彼女に見つめられ、そして確認をされたキンシはすぐさま軽やかなる返答を彼女に伝えていた。
「大丈夫ですよ、道なりに進んで段々と人気の無いところに進めば、そこが目的の場所である」
キンシは説明口調らしき棒読みの後に、
「と、そのようにお客さんも、ハリさんもおっしゃっていましたから」
と、説の根拠をオマケのように付け加えていた。
「そうかしらね」
メイはほんの一瞬だけ少女の軽快な口調に簡単な納得をしようとした。
だが、
「……そうなのかしら?」
その表情はすぐに不安にかげっている。
何ごとについてもまずは不安の要素を抱くのがメイの、魔女である彼女を構成する要素の一つであるらしい。
彼女のそんな感情の要素を知ってか知らずか、仮に知っていたとしてもキンシにとっては、自らをそう名乗る魔法使いにとって、果たしてその要素がどれほど意味を為していただろうか。
「さて、いよいよ猶予は失われてしまいましたよ」
キンシはさして暗さを感じさせることのない音量で、起きているだけの事実を宣言のように言葉にしている。

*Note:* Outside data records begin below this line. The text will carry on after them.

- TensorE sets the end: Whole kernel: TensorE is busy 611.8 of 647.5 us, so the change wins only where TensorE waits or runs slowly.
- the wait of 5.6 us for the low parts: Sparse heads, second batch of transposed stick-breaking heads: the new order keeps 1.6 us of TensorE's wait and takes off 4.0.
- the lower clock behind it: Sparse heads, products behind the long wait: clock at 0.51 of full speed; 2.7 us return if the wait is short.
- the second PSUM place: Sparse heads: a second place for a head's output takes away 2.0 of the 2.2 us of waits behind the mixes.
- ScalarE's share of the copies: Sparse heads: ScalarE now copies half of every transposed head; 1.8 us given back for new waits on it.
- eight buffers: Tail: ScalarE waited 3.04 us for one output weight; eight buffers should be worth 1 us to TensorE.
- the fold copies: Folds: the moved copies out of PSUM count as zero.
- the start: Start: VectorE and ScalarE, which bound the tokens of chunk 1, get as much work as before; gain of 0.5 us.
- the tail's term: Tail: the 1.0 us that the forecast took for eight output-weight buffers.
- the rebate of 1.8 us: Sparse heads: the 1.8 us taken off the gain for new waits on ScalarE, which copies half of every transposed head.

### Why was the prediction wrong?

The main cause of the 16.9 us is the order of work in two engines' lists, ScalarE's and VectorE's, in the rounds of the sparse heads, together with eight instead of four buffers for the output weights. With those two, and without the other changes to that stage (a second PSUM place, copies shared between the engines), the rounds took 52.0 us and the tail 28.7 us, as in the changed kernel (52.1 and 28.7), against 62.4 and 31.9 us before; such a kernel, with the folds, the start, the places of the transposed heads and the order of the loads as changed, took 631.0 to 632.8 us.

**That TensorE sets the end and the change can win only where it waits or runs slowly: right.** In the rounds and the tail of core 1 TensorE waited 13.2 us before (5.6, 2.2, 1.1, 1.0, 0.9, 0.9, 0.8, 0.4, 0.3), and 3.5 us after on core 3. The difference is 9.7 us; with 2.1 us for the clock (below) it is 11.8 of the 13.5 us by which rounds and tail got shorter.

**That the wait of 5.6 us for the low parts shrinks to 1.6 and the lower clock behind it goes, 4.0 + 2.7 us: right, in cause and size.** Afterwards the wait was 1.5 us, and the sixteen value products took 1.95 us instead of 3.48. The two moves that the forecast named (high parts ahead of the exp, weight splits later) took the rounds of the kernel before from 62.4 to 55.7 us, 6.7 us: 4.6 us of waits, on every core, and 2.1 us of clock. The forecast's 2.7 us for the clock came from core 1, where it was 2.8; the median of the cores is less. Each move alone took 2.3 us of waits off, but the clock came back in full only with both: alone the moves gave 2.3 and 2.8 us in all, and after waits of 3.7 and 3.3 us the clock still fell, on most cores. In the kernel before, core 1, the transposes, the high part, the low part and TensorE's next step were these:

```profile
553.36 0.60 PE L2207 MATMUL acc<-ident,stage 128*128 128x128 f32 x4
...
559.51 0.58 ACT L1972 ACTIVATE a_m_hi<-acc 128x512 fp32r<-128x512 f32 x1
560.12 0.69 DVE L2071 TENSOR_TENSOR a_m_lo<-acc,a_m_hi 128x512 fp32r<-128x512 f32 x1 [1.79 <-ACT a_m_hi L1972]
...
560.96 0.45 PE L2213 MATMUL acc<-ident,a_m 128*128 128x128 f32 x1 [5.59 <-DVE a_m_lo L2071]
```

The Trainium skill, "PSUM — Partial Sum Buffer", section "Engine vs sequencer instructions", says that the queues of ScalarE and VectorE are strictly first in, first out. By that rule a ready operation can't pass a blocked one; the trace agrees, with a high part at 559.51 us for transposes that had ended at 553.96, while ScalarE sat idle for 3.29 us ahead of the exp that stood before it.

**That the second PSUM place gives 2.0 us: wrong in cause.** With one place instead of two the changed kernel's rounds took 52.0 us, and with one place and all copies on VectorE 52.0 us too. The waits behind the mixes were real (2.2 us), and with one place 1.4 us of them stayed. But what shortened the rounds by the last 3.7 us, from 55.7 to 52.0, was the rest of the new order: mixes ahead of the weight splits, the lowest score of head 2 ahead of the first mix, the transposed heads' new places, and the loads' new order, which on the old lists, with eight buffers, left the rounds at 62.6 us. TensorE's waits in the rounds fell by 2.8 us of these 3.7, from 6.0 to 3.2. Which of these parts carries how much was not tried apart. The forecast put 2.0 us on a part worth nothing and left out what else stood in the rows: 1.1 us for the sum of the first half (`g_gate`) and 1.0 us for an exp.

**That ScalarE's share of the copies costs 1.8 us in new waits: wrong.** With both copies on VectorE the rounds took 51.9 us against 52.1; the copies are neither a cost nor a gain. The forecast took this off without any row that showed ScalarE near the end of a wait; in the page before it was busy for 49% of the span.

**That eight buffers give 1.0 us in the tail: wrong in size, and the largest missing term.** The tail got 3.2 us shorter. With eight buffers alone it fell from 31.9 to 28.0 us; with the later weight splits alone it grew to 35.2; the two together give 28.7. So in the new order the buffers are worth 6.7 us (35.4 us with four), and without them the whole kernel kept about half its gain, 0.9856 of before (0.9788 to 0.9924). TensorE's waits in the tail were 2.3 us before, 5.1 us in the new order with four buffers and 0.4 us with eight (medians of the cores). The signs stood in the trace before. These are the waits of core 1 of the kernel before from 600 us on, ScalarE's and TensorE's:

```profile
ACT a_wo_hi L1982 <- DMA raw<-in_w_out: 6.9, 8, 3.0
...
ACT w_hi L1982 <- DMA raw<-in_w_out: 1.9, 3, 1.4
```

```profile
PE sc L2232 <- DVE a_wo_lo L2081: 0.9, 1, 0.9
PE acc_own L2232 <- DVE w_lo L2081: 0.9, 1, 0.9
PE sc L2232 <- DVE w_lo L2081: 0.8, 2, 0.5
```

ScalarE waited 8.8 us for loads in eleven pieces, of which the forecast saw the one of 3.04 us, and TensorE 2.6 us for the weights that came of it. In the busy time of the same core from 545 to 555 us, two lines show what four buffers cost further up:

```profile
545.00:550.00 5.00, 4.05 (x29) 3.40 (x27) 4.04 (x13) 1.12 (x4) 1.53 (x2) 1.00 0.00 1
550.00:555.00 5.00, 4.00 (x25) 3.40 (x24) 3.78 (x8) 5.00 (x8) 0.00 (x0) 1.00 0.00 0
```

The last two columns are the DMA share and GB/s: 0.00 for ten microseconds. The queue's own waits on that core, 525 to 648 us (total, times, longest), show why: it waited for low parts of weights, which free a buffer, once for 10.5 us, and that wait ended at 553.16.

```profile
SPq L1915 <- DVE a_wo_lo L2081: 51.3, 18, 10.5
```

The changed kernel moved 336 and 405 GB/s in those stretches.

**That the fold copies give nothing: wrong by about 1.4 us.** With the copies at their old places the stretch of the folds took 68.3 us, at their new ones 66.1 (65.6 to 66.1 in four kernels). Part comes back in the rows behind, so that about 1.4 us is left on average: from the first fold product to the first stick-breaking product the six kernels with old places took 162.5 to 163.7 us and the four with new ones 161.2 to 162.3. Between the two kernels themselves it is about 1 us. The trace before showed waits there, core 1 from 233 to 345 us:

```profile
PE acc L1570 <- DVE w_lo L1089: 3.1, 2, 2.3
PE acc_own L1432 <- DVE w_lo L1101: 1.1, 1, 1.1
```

いざ進まん、とその前に魔法少女の足がまた動きを止めていた。
「?」
同じように首を傾げて疑問を抱く二つの目線のうち、実際に声で問いを投げたのはやはりメイの方であった。
「どうしたの」
彼女らに見つめられながら、キンシは左足を中途半端に前へ突き動かしたままの格好で、少しだけ振り返っていた。
「飲み物の、空の容器はどこに捨てるべきなのでしょうか」
そんなことを言っている。
少女の手には空になった飲料がある。透明な残骸の底にはもうなにも、カエルの卵の一粒ですら残されていなかった。